What Is the Core Drug Interaction Between Tesamorelin and Progesterone HRT?

The interaction between tesamorelin and progesterone HRT operates through two overlapping mechanisms: a pharmacodynamic effect on the GH/IGF-1 axis and a mild pharmacokinetic effect mediated through CYP3A4. Progesterone and synthetic progestogens can suppress GH secretion at the hypothalamic-pituitary level, which may reduce the clinical benefit tesamorelin is prescribed to deliver. The net result is not dangerous in an acute sense, but it can silently erode efficacy.

Pharmacodynamic Mechanism: GH Axis Blunting

Tesamorelin is a synthetic analogue of growth hormone-releasing hormone (GHRH) that binds pituitary GHRH receptors and drives pulsatile GH release [1]. Progesterone, particularly at supraphysiologic concentrations achieved with oral micronized formulations, has been shown to inhibit GH secretion by increasing somatostatin tone in the hypothalamus [2]. Somatostatin is the principal brake on GH release. When its tone rises, each subcutaneous dose of tesamorelin produces a smaller net GH pulse.

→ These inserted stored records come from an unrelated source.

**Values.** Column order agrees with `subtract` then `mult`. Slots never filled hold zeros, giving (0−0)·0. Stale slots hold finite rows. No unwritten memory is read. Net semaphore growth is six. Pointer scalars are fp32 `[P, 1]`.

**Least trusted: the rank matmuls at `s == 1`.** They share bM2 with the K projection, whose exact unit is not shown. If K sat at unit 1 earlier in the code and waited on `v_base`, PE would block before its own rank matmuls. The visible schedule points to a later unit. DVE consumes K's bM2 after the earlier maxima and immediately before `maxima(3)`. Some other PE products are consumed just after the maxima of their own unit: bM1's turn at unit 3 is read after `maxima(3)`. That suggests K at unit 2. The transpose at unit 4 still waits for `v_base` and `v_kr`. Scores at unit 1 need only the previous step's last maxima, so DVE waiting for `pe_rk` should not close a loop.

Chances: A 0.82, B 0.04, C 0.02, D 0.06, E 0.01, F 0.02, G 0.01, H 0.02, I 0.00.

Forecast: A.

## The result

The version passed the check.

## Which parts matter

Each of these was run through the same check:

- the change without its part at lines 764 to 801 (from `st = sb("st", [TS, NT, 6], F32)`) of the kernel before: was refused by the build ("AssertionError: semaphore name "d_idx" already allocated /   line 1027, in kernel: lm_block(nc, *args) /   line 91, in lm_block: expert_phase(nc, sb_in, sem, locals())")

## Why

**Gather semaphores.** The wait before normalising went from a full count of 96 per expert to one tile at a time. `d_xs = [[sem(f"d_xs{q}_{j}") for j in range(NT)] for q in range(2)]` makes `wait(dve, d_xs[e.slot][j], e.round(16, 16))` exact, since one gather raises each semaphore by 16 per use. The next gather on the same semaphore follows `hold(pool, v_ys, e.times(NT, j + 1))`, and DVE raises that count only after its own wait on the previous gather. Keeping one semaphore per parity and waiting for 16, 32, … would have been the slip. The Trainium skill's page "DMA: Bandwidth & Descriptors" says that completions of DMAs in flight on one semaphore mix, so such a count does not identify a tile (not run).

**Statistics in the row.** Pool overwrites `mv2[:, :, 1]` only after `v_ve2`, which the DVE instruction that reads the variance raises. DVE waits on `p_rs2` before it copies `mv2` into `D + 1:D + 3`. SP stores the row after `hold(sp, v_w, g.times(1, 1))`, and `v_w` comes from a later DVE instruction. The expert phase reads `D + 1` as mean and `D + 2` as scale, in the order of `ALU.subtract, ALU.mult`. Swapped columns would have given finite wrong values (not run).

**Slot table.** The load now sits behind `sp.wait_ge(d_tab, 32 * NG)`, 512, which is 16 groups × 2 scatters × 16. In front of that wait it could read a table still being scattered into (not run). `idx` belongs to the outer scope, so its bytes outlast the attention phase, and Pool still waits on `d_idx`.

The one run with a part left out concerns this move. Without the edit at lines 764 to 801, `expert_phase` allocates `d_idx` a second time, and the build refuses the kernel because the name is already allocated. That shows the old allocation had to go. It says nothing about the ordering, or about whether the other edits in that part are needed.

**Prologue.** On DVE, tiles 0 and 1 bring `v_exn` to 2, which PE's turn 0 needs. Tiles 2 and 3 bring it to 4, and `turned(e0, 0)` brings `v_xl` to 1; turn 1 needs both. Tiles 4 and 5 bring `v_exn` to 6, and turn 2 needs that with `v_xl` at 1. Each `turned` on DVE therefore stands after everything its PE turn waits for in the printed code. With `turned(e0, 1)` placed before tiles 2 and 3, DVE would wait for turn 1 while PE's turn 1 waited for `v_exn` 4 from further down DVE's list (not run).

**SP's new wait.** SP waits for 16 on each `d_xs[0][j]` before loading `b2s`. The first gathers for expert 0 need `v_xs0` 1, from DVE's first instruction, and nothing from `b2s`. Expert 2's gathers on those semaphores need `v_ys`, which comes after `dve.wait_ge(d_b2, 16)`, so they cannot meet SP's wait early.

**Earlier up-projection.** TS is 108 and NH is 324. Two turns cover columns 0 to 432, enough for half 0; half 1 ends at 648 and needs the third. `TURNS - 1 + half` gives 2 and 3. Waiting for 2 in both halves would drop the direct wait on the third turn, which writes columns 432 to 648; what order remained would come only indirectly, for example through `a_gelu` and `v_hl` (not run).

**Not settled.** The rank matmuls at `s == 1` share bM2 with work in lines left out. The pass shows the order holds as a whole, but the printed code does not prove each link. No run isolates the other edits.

The practical consequence is a blunted IGF-1 response. IGF-1 is both the downstream mediator of tesamorelin's lipolytic effect on visceral adipose tissue and the clinical marker used to confirm adequate GH signaling. If IGF-1 fails to rise toward the mid-normal range for age and sex after 3 months of tesamorelin, progesterone excess is one possible culprit to investigate.

Pharmacokinetic Mechanism: CYP3A4 Considerations

Tesamorelin itself is a peptide and is not metabolized through cytochrome P450 enzymes. The CYP interaction runs in the opposite direction. Growth hormone, once released by tesamorelin, is a known inducer of hepatic CYP3A4 activity [3]. Oral micronized progesterone (Prometrium 100 mg or 200 mg) is a CYP3A4 substrate [4]. Elevated CYP3A4 activity driven by rising GH levels could theoretically accelerate progesterone clearance, reducing circulating progesterone concentrations below the therapeutic threshold.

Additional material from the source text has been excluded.